In our business we have moved from our company being a place to a company being an idea. That idea, it turns out, can exist on Slack or on WhatsApp. It can travel to coffee shops and walks in the park. And it is present, at least some of the time, on video calls and in the work we do. It doesn’t make the job of building culture easier, but I have to tell you, it also doesn’t make it harder. It’s just different - and that’s the part that many leaders can’t stomach. It just doesn’t give the visceral thrill of a gathering and so it feels off. But that feeling is inside the leader’s mind - it is not in the water.

Some degree of physical interaction is probably important. Don’t get me wrong. I too have loved reconnecting with people in real life and engaging in the kinds of serendipitous conversation and quick problem resolution that is harder online. But that in itself is not an argument for a regimented return to office policy. Perhaps having less frequent socialising opportunities is as complicated as this problem turns out to be. And if people don’t want to come to those, and keep doing their work well anyway, what problem exactly is there to fix?

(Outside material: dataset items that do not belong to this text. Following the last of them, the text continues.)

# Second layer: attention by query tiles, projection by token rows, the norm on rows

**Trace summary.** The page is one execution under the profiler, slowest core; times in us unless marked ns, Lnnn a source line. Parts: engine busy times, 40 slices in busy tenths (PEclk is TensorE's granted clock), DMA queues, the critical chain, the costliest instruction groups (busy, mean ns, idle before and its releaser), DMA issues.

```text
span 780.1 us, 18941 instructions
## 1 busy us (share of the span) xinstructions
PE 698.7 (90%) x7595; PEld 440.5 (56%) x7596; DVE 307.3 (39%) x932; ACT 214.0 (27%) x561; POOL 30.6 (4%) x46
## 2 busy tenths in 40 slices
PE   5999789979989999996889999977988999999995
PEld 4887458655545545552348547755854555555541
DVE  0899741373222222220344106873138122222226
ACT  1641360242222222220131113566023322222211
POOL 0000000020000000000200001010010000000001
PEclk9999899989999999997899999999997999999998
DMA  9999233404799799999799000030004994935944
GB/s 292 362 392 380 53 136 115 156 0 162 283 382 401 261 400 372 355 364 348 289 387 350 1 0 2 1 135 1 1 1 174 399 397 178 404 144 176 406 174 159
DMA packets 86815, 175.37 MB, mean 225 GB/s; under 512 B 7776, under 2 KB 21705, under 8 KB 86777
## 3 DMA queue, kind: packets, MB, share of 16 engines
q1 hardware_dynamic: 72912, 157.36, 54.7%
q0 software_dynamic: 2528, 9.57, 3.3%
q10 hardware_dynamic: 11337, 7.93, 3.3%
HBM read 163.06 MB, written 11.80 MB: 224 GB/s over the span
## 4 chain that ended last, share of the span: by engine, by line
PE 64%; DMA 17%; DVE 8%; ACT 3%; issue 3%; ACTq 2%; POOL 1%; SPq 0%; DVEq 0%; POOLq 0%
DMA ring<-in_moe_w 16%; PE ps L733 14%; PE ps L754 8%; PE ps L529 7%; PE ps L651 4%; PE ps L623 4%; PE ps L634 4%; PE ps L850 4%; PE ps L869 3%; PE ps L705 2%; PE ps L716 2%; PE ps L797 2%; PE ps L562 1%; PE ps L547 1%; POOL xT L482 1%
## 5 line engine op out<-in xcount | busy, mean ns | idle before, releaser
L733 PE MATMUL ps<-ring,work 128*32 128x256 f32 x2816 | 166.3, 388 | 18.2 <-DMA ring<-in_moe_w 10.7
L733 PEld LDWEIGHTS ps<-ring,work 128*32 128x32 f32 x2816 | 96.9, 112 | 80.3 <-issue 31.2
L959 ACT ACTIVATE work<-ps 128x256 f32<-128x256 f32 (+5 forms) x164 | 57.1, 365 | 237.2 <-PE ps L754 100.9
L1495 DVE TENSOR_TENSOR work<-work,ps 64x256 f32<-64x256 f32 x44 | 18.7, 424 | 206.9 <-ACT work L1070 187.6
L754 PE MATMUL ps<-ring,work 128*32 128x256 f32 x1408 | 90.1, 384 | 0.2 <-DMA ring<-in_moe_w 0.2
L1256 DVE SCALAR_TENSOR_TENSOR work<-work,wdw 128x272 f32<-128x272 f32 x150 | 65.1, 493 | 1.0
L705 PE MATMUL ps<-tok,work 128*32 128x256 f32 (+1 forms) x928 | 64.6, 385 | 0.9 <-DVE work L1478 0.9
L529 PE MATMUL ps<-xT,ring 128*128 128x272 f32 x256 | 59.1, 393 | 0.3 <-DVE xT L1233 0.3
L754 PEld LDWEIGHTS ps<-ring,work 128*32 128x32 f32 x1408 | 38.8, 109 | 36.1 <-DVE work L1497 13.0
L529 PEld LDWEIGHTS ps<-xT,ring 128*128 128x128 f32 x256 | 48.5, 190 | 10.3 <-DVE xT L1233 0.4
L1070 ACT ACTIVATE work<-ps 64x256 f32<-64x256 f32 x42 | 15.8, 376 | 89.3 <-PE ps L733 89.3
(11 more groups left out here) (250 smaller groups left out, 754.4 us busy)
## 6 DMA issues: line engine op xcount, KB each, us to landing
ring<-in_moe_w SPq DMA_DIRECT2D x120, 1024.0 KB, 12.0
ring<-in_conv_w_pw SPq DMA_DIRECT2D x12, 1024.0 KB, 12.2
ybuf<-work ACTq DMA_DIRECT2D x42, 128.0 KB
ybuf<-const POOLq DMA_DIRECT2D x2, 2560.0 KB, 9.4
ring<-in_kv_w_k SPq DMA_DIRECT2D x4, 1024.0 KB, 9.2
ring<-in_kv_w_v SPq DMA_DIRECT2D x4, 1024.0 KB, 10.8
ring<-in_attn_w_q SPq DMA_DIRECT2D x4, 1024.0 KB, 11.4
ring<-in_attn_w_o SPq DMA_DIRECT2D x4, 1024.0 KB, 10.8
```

I have saved the best for last. There is a strong theme in some of the circles I move in that being in the office creates more bonding to the company. The idea here is that staff turnover will increase because people are not sufficiently well attached to the company and moving jobs is now as easy as moving Microsoft Office credentials.

It is too early to crunch the numbers on this one but, at least in advertising, I think this belief is based on fear, not facts. Staff turnover in our industry as always been high. For the past decade every month I have grappled with how to lower staff churn, as has every CEO in my position, and the combination of competitiveness and youth has defeated us. Staff churn is not a new phenomenon brought about by remote working. It is an ongoing problem driven by insufficient skills, inadequate career planning and limited growth opportunities. Also by the prevailing wisdom among young people that multiple companies equates to more valuable experience (a debate for another time).

I am betting that shaping the style of work around the needs of employees and giving them more freedom to define their ideal work day will become a net attractor to organisations. It already has been for early pioneers in this space and it will be again. As the managerial class starts to cave into our insecurities and need to see the physical work product of our efforts, the number of companies brave enough to grant their employees control over their own lives will shrink. And for those who stay the course the prize will be the smartest, most self-motivated and most trustworthy employees in your industry. And those are employees who will stick around, not jump ship.

That sounds like something worth fighting for.

Jarred Cinman is CEO of VMLY&R.

The big take-out:

I am betting that shaping the style of work around the needs of employees and giving them more freedom to define their ideal work day will become a net attractor to organisations.